Liebe Mama freue dich, denn zum Glück hast du ja mich

Jedes Jahr am zweiten Sonntag im Mai feiern wir den Muttertag. Den Ursprung dieses Feiertages findet man in der Antike. In Österreich wird er erst seit 1924 zelebriert.

09.05.2024

Die Zeit vor dem Muttertag wird noch fleißig gebastelt, gemalt und gedichtet. (Foto: Konstantin Yuganov – stock.adobe.com)


Am kommenden Sonntag ist Muttertag, und jeder weiß, was das bedeutet. In der Früh emsiges Treiben in der Küche, wenn kleine Kinderhände ein festliches Frühstück vorbereiten. Dann noch schnell eine Runde ums Haus, um ein paar Blümchen für die Tischdeko zu pflücken und schließlich folgt schon der große Auftritt: Das Muttertagsgedicht wird vorgetragen und Mütterherzen schlagen höher.

So ist zumindest der Ablauf, solange die Kinder noch klein sind. Mütter von Teenager-Kindern müssten manchmal wohl zu lange aufs Frühstück warten, in diesen Fällen verläuft der Muttertag oft etwas anders. Eines ist aber hoffentlich an diesem Tag in jeder Familie zu spüren: Die Wertschätzung den Müttern gegenüber. 
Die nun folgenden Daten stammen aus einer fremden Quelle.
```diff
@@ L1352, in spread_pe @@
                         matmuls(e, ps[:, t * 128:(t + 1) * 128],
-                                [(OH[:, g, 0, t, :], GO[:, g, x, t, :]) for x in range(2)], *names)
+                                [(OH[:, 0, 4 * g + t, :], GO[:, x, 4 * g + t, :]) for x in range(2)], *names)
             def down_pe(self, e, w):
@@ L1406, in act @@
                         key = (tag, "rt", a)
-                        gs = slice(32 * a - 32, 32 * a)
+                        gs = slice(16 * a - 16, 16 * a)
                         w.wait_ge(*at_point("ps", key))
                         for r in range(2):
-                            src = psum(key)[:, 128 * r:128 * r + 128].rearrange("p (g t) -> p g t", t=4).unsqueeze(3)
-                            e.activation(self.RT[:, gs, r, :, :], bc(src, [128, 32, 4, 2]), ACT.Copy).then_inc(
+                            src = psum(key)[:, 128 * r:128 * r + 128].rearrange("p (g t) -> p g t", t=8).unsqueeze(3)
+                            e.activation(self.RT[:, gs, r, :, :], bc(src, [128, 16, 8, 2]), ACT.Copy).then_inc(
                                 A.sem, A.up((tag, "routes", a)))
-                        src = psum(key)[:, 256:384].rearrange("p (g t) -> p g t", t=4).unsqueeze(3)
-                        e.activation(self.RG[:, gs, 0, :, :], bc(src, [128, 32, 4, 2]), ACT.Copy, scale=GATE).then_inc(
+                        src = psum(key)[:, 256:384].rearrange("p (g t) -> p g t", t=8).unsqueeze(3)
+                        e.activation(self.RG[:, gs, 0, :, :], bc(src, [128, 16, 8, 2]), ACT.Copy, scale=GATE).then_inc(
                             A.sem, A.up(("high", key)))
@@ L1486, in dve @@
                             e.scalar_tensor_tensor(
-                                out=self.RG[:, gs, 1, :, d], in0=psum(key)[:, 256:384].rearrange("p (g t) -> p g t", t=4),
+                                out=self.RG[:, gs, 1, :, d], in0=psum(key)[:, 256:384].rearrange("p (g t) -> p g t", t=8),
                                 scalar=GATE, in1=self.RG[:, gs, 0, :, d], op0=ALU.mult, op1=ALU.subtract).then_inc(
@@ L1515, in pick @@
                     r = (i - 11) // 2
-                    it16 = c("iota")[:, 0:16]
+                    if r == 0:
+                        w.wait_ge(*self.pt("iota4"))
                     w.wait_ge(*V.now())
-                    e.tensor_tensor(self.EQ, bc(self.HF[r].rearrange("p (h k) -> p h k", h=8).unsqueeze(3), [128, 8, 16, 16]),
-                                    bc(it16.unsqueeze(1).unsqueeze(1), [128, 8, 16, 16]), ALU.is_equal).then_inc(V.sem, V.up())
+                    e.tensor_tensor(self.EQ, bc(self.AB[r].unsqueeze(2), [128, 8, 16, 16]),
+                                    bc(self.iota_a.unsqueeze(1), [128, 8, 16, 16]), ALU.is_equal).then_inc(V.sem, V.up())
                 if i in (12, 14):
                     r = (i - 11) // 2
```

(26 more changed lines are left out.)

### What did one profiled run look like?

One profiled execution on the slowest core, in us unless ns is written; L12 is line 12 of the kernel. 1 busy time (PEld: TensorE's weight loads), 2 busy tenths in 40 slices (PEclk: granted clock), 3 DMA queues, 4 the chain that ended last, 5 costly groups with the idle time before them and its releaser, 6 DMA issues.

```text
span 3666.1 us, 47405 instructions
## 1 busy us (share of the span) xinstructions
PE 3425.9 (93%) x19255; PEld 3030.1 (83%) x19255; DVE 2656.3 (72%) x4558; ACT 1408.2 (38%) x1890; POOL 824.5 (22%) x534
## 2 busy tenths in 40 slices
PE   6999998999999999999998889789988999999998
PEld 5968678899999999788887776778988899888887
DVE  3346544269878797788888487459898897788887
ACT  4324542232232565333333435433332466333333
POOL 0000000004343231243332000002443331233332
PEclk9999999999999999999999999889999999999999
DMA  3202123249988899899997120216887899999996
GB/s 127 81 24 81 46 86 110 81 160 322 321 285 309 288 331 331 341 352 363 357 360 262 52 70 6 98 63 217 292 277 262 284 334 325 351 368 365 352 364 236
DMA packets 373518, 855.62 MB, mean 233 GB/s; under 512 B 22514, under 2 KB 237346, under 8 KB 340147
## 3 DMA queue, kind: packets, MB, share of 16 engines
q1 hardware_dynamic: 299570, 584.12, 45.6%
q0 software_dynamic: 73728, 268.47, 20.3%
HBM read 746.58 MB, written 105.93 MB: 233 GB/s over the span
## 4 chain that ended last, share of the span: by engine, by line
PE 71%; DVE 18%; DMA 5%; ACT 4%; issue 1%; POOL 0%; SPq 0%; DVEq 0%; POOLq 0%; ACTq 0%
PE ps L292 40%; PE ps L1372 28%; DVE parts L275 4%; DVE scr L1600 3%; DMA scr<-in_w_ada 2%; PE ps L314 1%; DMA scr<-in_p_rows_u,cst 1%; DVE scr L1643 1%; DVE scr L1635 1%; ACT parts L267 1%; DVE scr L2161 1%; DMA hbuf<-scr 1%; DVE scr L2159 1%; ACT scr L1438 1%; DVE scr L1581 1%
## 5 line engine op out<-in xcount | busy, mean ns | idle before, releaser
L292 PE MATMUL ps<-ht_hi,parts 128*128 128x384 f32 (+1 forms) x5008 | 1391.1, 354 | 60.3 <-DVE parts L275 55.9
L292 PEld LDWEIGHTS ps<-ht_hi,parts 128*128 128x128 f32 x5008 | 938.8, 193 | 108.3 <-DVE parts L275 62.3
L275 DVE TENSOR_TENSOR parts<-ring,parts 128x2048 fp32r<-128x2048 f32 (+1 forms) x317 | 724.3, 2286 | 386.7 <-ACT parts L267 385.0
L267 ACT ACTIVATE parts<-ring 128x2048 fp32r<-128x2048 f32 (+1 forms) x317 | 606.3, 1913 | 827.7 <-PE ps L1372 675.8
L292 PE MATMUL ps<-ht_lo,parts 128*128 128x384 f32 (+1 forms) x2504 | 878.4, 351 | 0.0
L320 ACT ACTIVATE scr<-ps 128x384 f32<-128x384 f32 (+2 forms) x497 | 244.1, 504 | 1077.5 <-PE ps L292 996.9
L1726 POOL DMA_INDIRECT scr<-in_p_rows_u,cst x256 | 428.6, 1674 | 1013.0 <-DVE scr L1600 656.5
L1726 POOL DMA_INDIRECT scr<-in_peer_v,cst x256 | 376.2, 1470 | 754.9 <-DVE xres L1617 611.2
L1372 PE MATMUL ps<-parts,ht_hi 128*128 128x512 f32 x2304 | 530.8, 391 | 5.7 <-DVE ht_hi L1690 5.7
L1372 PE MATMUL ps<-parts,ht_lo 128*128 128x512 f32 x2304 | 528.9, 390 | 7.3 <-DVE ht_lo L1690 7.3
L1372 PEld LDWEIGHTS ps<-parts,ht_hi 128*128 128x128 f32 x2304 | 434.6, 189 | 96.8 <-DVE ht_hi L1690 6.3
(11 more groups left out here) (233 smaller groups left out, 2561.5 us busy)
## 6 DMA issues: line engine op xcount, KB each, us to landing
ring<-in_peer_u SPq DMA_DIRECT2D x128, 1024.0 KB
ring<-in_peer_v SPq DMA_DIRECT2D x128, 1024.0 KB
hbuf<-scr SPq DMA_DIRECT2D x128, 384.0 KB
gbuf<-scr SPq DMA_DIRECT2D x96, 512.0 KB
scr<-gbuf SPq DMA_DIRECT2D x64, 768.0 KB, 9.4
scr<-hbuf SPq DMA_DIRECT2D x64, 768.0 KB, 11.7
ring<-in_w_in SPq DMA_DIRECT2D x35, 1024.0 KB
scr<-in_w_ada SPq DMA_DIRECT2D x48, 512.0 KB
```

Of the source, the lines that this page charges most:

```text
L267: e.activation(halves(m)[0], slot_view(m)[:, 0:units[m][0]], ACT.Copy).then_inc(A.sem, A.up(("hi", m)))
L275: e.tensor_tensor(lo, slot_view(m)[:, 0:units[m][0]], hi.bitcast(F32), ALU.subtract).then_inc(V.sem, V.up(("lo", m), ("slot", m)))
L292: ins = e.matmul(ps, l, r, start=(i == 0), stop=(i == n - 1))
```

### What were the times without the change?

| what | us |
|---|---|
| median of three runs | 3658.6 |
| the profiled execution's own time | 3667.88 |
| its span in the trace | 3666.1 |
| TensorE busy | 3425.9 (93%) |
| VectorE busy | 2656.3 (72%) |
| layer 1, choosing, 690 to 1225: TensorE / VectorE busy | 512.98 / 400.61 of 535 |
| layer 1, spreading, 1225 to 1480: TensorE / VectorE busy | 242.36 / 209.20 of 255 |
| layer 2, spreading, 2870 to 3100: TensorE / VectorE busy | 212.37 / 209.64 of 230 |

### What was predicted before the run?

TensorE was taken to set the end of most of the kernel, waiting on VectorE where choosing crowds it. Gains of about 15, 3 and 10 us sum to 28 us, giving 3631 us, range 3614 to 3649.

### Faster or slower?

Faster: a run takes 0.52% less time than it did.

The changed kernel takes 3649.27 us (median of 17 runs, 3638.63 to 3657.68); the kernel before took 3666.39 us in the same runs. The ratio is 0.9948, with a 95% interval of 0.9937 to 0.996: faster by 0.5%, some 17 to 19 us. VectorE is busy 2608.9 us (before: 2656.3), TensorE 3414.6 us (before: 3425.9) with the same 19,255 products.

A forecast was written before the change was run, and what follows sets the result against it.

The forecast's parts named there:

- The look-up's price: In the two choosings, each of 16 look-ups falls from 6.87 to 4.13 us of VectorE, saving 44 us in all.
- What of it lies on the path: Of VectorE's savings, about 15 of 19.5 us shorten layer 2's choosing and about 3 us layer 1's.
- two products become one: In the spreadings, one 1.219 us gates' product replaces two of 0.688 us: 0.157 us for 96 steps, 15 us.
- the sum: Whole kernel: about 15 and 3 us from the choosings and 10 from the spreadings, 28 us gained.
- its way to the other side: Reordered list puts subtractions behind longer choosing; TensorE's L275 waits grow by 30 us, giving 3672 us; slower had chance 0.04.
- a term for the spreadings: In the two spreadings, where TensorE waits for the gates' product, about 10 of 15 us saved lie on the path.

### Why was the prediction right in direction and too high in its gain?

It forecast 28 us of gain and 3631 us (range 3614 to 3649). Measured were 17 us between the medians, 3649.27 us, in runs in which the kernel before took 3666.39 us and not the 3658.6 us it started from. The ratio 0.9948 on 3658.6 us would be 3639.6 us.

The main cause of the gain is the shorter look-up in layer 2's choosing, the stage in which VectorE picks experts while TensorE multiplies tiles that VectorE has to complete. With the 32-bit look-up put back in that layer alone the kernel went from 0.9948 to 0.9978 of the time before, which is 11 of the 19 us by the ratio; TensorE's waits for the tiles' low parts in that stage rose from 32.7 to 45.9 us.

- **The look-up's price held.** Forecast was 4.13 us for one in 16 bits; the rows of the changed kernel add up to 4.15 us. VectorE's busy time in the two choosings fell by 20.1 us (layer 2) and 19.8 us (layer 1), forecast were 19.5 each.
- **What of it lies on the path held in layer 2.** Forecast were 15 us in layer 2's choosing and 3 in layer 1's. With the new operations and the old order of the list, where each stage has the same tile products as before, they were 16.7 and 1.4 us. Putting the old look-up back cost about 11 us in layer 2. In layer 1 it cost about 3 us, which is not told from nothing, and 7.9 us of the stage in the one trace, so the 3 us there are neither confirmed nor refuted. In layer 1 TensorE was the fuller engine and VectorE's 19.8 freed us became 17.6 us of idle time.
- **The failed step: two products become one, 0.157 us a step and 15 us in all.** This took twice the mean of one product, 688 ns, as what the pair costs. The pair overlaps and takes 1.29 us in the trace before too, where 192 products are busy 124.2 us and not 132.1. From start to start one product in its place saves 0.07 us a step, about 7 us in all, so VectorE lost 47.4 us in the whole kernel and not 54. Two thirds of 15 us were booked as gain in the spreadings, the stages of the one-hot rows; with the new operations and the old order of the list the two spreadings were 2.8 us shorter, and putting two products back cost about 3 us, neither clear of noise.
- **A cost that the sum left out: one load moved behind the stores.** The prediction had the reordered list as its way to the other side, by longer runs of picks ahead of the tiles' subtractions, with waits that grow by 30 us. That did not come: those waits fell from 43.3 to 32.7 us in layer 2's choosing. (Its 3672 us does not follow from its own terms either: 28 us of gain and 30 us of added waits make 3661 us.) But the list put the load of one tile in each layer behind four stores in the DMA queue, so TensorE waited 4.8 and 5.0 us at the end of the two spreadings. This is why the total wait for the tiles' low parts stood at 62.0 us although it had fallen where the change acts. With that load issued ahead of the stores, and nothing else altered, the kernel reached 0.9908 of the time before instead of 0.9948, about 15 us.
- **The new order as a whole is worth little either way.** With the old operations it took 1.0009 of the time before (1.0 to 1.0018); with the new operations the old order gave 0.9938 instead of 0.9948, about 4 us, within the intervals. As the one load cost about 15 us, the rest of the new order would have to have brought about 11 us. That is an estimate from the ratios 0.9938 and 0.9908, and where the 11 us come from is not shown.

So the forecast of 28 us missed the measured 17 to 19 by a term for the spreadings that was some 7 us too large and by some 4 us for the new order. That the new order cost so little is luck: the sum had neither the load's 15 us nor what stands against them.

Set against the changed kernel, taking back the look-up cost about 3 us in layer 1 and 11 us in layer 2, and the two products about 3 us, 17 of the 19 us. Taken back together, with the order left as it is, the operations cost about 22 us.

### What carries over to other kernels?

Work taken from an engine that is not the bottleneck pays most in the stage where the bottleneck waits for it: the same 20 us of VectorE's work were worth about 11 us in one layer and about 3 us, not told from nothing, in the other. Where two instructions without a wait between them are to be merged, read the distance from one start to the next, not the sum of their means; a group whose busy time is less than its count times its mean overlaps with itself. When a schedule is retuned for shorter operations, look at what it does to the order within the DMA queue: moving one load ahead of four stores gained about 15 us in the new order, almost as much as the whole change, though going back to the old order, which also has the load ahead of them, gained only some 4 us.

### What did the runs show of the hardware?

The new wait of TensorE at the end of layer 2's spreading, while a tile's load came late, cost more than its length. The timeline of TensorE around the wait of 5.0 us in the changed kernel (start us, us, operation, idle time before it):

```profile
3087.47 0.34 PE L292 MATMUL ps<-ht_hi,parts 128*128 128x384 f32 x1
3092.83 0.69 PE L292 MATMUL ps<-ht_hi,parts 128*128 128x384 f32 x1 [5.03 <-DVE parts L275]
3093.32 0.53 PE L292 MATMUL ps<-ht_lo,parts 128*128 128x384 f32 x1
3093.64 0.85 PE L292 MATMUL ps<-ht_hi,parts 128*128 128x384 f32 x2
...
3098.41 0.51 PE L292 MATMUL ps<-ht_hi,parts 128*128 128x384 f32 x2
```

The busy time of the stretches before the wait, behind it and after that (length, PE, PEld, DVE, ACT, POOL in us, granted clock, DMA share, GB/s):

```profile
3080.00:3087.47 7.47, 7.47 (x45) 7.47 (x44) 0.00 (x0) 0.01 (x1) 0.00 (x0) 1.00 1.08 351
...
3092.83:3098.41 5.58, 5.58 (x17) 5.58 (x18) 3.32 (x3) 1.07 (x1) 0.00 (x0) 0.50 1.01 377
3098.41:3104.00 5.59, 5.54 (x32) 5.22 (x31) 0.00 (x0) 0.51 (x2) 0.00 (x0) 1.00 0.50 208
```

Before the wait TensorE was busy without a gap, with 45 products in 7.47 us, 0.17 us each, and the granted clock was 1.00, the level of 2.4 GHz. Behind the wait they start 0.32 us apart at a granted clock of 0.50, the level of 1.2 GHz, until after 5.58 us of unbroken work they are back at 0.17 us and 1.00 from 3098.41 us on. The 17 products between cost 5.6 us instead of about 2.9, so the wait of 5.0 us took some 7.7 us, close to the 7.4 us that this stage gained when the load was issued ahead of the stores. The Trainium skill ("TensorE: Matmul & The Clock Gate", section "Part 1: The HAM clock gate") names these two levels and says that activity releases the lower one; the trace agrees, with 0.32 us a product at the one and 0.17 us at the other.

Geschichte eines besonderen Feiertages

Der Ursprung des Muttertages liegt in der Antike. Er geht auf die alten Griechen zurück, die mit einem Fest zu Ehren von Rhea, der Mutter von Zeus, den Mutterkult pflegten. Der Muttertag, wie wir ihn heute kennen, wurde von der englischen und US-amerikanischen Frauenbewegung geprägt. Im Jahr 1865 gründete die US-Amerikanerin Ann Maria Reeses Jarvis eine Mütterbewegung mit dem Namen „Mothers Friendships-Day“. Hier wurde den Müttern eine Möglichkeit geboten, sich zu unterschiedlichen Themen auszutauschen. Als Schöpferin des Muttertages gilt die Tochter von Ann Maria Reeses Jarvis. Ihr war es nach dem Tod ihrer Mutter ein großes Anliegen, dass Mütter noch zu Lebzeiten geehrt werden. Zwei Jahre nach dem Todestag ihrer Mutter feierte sie einen Gedenkgottesdienst für sie. Dabei trug sie dem Pfarrer auf, in seiner Predigt besonders auf die Rolle der Mütter in der Gesellschaft einzugehen. Ein Jahr später gab es eine ähnliche Andacht, die allerdings allen Müttern gewidmet war. Schnell entwickelte sich daraus eine Tradition und Jarvis verfolgte das Ziel, einen offiziellen Muttertag zu schaffen. Ihr Engagement zahlte sich aus, im Jahr 1909 wurde bereits in 45 Staaten der USA diese Tradition gefeiert. 1914 wurde der Muttertag vom US-Kongress für den zweiten Sonntag des Monats Mai festgelegt und galt somit als nationaler Feiertag. 

Nicht nur in Amerika, sondern weltweit fand die Idee, Mütter mit einem besonderen Tag zu ehren, großen Anklang. In Großbritannien wurde das Konzept dieses Feiertages schnell angenommen, von dort aus breitete sich der Muttertag bald über ganz Europa aus. 1924 wurde schließlich auch in Österreich der Muttertag gefeiert. Marianne Hainisch, Begründerin und Führerin der Frauenbewegung in Österreich, gilt hier als Initiatorin für die Verbreitung des Muttertages. 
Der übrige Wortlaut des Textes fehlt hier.